As specialty medications consume a greater share of overall drug spending, it’s important to note the larger trends underlying this dynamic and how OptumRx is meeting this challenge. Accordingly, we have identified five primary drivers of change in the specialty marketplace:

1. Biosimilars (or lack thereof)

Complex biologically engineered drugs (“biologics”) are among the most expensive drugs on the market. While they are relatively recent, some have been on the market long enough to have outlived the usual period of market exclusivity.

With ordinary “small molecule” drugs, this is when we expect to see the entrance of generic versions – often at a far lower cost. But for biologics, the situation is more complicated, and more challenging. Instead of generics, biologic replacements are called ‘biosimilar’ drugs. Although similarities exist, biosimilars face several unique challenges that have combined to limit their usage in the U.S.

Generics drugs are exact copies of the small molecule innovator brand drugs that have lost patent exclusivity. These products are easily produced via chemical synthesis in the lab. In contrast, biologic drugs are much larger molecules developed via much more complex modifications of live microorganisms in the human body, and thus exact chemical synthesis and replication is not possible. In addition to the manufacturing challenges of making a product as identical as possible to the reference biologic drug, biosimilars also face a different approval process. Thus, while there are more than 200 biologic drugs approved by the FDA, only 23 biosimilars have been FDA approved.1

This means that, not only are there rarely biosimilars to compete with the branded biologics, there are almost never enough biosimilars to compete with each other in the same category. This lack of competition between biosimilars will impact the overall comparative economics of the biosimilar versus innovator brand.

We know that when multiple generic manufacturers compete in the non-biologic space to replicate a single traditional drug, those generics can cost up to 85% less than the brand-name drug.

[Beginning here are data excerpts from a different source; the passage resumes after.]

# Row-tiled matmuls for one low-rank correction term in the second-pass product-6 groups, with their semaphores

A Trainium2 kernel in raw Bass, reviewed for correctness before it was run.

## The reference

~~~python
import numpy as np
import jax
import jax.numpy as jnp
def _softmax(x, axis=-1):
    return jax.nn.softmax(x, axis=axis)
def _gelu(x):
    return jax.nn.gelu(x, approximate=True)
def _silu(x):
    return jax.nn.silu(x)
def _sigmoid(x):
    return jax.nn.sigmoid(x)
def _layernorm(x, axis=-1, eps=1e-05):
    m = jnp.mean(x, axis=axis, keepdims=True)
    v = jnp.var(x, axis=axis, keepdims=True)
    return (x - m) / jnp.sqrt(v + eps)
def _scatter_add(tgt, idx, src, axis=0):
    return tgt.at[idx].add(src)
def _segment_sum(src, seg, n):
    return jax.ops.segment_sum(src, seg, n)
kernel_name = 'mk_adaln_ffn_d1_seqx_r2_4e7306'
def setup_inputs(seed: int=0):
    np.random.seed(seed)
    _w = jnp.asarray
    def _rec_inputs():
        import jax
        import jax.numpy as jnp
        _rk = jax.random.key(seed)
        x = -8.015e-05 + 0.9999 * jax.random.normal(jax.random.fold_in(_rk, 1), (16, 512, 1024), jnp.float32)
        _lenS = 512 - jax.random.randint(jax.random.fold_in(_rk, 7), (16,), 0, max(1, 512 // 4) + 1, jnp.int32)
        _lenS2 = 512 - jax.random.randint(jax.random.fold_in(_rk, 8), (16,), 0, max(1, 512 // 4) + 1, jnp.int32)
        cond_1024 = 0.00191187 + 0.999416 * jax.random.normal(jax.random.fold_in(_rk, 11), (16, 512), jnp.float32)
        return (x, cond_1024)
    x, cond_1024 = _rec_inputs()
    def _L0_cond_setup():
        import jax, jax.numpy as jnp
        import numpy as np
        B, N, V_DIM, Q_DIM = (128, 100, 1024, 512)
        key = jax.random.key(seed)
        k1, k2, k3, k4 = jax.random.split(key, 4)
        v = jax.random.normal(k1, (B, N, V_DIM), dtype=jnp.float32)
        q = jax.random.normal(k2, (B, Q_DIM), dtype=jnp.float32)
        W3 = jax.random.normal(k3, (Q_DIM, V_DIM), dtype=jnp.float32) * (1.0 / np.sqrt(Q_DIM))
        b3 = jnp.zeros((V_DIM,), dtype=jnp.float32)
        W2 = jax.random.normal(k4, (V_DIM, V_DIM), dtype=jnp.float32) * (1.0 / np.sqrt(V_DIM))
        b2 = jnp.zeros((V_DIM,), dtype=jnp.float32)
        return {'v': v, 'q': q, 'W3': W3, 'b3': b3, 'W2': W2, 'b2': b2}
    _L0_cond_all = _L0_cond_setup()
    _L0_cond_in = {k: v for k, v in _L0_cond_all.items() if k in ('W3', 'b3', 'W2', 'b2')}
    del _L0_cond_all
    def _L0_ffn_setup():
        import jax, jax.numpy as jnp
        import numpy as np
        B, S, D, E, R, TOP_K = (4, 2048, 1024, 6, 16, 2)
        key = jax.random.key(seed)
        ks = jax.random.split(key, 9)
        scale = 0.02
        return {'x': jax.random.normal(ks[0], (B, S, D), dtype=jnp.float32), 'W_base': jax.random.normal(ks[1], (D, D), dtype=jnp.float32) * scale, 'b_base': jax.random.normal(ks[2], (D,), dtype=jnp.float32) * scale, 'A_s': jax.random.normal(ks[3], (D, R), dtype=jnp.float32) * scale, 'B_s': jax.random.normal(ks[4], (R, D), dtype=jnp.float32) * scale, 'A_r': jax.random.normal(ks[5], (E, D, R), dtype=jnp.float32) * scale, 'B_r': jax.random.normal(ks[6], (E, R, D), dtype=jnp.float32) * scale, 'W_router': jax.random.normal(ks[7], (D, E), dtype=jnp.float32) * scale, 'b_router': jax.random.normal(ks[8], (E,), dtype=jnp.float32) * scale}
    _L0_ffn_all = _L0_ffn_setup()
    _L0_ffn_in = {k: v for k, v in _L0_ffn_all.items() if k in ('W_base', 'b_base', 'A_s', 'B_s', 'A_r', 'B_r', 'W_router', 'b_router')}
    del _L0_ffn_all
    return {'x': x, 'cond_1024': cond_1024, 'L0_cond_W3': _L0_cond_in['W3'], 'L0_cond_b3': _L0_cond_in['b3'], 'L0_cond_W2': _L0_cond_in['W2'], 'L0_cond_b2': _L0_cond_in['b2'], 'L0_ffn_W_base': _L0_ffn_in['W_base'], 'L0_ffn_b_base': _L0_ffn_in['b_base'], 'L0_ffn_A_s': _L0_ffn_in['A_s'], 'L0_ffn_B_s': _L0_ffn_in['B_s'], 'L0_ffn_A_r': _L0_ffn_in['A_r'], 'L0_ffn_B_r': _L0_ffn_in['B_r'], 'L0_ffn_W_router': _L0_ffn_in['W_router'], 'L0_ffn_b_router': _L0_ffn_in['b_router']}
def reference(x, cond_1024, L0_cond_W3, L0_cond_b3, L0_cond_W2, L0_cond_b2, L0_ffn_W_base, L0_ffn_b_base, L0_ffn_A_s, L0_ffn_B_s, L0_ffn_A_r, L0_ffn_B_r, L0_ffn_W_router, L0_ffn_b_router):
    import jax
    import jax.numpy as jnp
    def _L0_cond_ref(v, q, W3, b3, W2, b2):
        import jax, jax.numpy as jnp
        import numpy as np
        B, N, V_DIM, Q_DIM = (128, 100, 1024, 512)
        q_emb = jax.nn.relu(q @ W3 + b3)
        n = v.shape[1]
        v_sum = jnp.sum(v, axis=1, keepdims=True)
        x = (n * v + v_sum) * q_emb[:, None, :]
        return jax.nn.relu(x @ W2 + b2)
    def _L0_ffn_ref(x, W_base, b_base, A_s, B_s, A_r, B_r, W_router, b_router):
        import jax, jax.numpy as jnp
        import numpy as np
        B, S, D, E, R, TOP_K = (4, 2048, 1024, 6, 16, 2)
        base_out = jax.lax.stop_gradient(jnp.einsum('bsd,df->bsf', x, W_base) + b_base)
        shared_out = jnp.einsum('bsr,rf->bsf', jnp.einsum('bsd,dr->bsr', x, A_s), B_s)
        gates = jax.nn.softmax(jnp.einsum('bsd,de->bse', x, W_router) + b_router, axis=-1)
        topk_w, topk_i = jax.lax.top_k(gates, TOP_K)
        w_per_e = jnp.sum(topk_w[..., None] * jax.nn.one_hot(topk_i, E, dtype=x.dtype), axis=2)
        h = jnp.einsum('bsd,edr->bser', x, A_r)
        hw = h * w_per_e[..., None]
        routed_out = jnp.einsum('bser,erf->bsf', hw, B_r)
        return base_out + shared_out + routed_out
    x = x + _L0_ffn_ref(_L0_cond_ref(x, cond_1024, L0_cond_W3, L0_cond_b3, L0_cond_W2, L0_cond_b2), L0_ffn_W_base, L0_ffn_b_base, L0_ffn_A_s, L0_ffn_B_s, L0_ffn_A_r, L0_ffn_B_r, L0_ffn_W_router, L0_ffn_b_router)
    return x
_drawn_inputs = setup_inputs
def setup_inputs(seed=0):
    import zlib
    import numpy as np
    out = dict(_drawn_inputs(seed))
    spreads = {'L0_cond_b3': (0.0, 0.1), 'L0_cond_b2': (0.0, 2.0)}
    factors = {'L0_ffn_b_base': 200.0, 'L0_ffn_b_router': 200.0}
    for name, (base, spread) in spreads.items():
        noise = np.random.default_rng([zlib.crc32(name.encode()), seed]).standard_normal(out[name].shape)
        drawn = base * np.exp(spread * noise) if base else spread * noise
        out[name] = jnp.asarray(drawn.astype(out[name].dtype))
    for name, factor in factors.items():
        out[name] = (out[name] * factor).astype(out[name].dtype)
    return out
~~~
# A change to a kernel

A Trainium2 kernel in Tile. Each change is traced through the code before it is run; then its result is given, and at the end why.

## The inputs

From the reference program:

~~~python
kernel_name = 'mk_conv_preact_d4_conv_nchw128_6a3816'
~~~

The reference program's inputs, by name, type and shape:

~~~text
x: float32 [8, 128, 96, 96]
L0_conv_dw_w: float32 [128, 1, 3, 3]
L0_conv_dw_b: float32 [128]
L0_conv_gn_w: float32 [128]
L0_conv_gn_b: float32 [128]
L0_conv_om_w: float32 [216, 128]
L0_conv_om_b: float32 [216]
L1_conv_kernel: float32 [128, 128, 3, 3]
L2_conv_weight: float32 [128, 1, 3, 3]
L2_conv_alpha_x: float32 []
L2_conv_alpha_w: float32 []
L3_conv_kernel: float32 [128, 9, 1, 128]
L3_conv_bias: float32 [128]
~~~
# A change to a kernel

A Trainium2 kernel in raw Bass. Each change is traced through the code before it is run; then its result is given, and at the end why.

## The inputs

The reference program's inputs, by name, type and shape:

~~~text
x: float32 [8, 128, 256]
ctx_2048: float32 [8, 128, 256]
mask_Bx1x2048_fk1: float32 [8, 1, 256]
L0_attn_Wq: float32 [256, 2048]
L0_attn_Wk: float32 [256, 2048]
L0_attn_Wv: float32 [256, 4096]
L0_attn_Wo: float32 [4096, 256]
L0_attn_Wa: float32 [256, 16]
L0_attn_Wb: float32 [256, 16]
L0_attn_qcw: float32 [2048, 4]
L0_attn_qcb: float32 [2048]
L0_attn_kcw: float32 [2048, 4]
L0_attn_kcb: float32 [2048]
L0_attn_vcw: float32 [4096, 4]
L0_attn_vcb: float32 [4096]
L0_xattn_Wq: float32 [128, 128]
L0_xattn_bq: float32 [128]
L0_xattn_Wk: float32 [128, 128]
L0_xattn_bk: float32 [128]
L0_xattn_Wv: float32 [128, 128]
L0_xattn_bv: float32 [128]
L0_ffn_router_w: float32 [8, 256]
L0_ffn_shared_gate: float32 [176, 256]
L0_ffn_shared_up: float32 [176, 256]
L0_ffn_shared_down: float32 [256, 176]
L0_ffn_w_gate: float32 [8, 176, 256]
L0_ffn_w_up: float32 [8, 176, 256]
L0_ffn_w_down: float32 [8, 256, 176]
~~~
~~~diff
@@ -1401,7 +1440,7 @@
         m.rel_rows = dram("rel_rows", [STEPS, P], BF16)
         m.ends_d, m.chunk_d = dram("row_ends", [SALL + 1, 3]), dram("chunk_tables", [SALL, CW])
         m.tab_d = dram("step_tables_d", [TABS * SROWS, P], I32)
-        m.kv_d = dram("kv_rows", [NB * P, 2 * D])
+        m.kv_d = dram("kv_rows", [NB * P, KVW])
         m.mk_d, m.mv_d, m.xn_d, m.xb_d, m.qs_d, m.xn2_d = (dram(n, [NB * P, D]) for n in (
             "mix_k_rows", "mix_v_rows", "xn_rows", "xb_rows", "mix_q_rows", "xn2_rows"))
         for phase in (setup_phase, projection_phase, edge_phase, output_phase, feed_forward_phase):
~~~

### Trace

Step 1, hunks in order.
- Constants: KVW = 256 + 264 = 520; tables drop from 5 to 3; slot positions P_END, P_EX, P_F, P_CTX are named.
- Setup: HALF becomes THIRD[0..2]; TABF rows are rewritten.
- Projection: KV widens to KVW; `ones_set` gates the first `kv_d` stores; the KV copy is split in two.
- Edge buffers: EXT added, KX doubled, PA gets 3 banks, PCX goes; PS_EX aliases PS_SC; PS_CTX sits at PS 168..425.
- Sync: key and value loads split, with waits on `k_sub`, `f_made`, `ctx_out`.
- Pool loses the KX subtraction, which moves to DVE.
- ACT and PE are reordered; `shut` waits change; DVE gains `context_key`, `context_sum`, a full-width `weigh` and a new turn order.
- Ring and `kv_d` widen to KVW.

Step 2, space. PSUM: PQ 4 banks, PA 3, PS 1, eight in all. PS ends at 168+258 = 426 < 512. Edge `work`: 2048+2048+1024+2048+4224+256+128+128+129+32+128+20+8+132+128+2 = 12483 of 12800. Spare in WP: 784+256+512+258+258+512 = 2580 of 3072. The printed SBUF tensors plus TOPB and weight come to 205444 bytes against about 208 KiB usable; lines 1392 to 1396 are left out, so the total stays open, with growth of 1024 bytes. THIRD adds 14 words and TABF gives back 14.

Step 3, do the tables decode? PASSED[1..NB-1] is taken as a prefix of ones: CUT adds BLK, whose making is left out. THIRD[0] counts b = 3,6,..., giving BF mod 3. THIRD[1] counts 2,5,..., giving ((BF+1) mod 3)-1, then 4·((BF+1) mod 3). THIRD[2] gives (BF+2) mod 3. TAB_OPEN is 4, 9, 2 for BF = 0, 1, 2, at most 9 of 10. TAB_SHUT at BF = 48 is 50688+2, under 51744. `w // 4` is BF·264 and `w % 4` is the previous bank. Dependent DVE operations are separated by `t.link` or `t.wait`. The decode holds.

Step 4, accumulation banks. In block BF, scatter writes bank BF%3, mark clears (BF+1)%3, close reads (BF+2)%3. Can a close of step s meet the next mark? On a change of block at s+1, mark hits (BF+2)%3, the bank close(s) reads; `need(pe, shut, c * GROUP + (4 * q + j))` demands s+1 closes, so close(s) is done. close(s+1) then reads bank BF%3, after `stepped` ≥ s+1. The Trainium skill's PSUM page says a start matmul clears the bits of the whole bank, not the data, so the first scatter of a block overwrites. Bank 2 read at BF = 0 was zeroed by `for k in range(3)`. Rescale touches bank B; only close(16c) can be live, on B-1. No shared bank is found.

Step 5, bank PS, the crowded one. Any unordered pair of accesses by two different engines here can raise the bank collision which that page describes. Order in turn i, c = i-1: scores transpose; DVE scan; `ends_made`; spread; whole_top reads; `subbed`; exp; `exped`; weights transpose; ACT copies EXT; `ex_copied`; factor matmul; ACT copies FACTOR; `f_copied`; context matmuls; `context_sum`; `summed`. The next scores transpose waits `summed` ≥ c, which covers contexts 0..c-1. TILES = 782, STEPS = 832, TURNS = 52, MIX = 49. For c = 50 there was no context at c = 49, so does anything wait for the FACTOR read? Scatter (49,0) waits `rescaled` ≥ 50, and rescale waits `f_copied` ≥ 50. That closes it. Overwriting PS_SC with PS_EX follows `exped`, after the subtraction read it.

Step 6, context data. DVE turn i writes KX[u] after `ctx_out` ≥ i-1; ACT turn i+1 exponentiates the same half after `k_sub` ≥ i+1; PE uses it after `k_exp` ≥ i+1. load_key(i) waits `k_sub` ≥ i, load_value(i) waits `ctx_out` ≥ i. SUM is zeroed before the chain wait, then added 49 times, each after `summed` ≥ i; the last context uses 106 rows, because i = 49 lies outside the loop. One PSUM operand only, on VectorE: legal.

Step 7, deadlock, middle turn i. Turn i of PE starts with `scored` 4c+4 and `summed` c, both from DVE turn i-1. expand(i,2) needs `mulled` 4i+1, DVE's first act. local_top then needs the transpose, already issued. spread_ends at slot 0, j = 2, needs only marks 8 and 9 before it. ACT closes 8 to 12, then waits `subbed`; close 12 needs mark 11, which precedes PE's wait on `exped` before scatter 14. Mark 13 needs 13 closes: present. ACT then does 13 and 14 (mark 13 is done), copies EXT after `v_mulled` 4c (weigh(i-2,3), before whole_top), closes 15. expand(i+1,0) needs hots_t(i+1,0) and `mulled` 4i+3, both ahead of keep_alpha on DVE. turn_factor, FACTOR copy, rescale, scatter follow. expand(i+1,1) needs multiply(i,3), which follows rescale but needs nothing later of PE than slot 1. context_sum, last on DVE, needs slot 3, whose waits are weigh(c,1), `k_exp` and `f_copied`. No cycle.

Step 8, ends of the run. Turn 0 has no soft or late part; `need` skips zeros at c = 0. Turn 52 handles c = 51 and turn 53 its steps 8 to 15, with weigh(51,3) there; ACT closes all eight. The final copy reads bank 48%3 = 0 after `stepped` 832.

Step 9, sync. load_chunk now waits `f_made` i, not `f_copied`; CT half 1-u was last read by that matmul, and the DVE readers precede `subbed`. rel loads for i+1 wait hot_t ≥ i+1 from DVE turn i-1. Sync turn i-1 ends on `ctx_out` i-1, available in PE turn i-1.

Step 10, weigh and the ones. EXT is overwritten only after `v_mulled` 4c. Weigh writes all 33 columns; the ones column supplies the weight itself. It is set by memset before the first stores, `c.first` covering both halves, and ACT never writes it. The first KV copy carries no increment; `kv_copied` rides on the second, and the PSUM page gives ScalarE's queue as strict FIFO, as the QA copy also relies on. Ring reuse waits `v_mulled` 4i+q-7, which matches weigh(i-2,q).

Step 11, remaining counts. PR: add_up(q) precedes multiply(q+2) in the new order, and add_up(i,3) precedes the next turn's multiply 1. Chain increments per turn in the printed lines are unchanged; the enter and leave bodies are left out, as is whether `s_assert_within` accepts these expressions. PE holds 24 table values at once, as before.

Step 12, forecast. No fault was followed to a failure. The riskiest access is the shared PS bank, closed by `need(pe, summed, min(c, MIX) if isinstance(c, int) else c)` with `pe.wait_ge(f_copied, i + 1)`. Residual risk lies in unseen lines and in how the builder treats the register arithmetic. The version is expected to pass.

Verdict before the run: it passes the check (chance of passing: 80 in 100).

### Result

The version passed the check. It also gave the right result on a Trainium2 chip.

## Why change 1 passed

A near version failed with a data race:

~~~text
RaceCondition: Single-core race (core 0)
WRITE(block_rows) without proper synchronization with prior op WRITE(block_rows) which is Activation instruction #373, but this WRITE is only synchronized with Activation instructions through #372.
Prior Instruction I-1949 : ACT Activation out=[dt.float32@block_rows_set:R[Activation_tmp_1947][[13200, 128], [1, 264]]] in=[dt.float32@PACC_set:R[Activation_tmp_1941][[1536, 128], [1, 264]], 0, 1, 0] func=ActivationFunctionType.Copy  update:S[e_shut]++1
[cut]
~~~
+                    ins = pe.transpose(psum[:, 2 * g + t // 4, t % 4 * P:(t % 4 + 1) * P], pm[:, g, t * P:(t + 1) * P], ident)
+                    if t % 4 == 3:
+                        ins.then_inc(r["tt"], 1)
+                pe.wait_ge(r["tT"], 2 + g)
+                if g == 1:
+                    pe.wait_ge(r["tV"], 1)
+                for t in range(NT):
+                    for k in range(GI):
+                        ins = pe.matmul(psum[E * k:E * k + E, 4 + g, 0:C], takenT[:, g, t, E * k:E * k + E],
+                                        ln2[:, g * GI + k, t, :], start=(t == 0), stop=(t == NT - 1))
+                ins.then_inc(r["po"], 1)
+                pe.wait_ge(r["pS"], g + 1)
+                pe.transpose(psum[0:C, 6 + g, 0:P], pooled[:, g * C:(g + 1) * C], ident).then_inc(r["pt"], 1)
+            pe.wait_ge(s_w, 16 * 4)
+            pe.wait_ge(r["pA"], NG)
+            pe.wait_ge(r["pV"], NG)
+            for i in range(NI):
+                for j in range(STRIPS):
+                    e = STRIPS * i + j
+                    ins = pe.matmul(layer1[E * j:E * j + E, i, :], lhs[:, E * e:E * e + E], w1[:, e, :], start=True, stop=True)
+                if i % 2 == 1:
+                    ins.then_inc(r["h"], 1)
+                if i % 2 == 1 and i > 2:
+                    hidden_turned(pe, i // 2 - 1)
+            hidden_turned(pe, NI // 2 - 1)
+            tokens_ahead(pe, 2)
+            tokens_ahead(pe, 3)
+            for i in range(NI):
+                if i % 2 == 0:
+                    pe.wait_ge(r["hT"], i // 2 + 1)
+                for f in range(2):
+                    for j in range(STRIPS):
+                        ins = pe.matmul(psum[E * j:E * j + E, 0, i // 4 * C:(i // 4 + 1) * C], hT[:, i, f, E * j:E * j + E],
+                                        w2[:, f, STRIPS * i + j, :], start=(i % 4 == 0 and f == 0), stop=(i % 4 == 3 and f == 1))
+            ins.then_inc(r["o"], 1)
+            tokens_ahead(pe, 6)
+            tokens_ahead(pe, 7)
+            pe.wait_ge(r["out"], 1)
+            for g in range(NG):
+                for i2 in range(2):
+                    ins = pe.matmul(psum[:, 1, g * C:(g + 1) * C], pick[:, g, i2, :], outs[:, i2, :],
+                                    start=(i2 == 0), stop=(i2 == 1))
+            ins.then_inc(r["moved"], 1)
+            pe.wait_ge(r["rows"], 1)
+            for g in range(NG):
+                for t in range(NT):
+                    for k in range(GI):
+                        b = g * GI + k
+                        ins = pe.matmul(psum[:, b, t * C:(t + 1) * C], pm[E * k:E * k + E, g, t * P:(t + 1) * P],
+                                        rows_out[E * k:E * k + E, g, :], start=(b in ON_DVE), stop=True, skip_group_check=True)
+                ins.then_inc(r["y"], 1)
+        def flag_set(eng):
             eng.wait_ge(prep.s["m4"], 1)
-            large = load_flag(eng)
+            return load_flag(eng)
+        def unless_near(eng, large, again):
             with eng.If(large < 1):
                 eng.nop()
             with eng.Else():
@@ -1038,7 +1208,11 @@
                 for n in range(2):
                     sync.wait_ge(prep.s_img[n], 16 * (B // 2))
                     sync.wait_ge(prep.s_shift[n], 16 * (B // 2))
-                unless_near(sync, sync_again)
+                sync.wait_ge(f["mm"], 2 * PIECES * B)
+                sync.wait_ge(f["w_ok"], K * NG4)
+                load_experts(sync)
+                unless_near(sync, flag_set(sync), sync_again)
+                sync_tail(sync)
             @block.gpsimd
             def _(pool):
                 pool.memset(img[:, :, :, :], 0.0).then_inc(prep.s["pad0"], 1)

However, when there is only a single biosimilar competing against a branded biologic the price savings currently hovers around just 15%.2

“Everybody expects a generic to be at a lower cost —a significantly lower cost— than what the branded drug is,” says OptumRx senior vice president of specialty pharmacy, Michael Zeglinski. “With biosimilars, we are not seeing that.”

The lack of biosimilars is linked to these price discrepancies by a thicket of legal challenges and patents that biosimilar makers face. For example, the makers of Humira® used legal settlements to delay the introduction of biosimilars until 2023.3

The result of this kind of legal maneuvering is that of the 23 biosimilars currently approved, only 9 are now available for sale. Even after a biosimilar makes it to market, they face other hurdles including the fact that by law a pharmacist cannot simply substitute a biosimilar when a prescription is written for a branded innovator product.

Yet, there are signs that biosimilars are beginning to gain a foothold in the market. Key examples include two biosimilars recently launched for the popular cancer drugs, Avastin® and Herceptin®.4

2. More drugs for rare diseases

New treatments aimed at rare diseases (also known as ‘orphan drugs’) are also emerging at a pace much faster than most other drugs. While these treatments represent new and potentially life-altering options for the people who use them, they can be extremely expensive.

In addition to orphan drugs, which are aimed at diseases or conditions affecting fewer than 200,000 people in U.S., there are now “ultra-orphan” drugs, which are intended for an even smaller numbers of people. On average the costs for orphan drug products is ~$150,000 per patient per year.5

Looking ahead, drugs for rare diseases now constitute a growing part of the pipeline and are expected to account for 22% of all prescriptions drug sales by 2024.

One rare disease that makes an outsized impact on specialty pharmacy is hemophilia. Patients with hemophilia have long relied on concentrated blood clotting factors to help control the bleeding episodes associated with the disease.

Recently, a new drug which works differently than other hemophilia medications came to market. The drug, Hemlibra,® can be used to prevent bleeds before they happen. As the accompanying video attests, these advances can have a profound impact on the lives of hemophilia patients and their loved ones.

3. Gene therapies

Another recently emerging driver of change in specialty pharmacy is the availability of gene therapies. Gene therapies change either DNA or RNA molecules – essentially the code readers for our genes. These changes alter gene function in order to address the genetic causes of a disease.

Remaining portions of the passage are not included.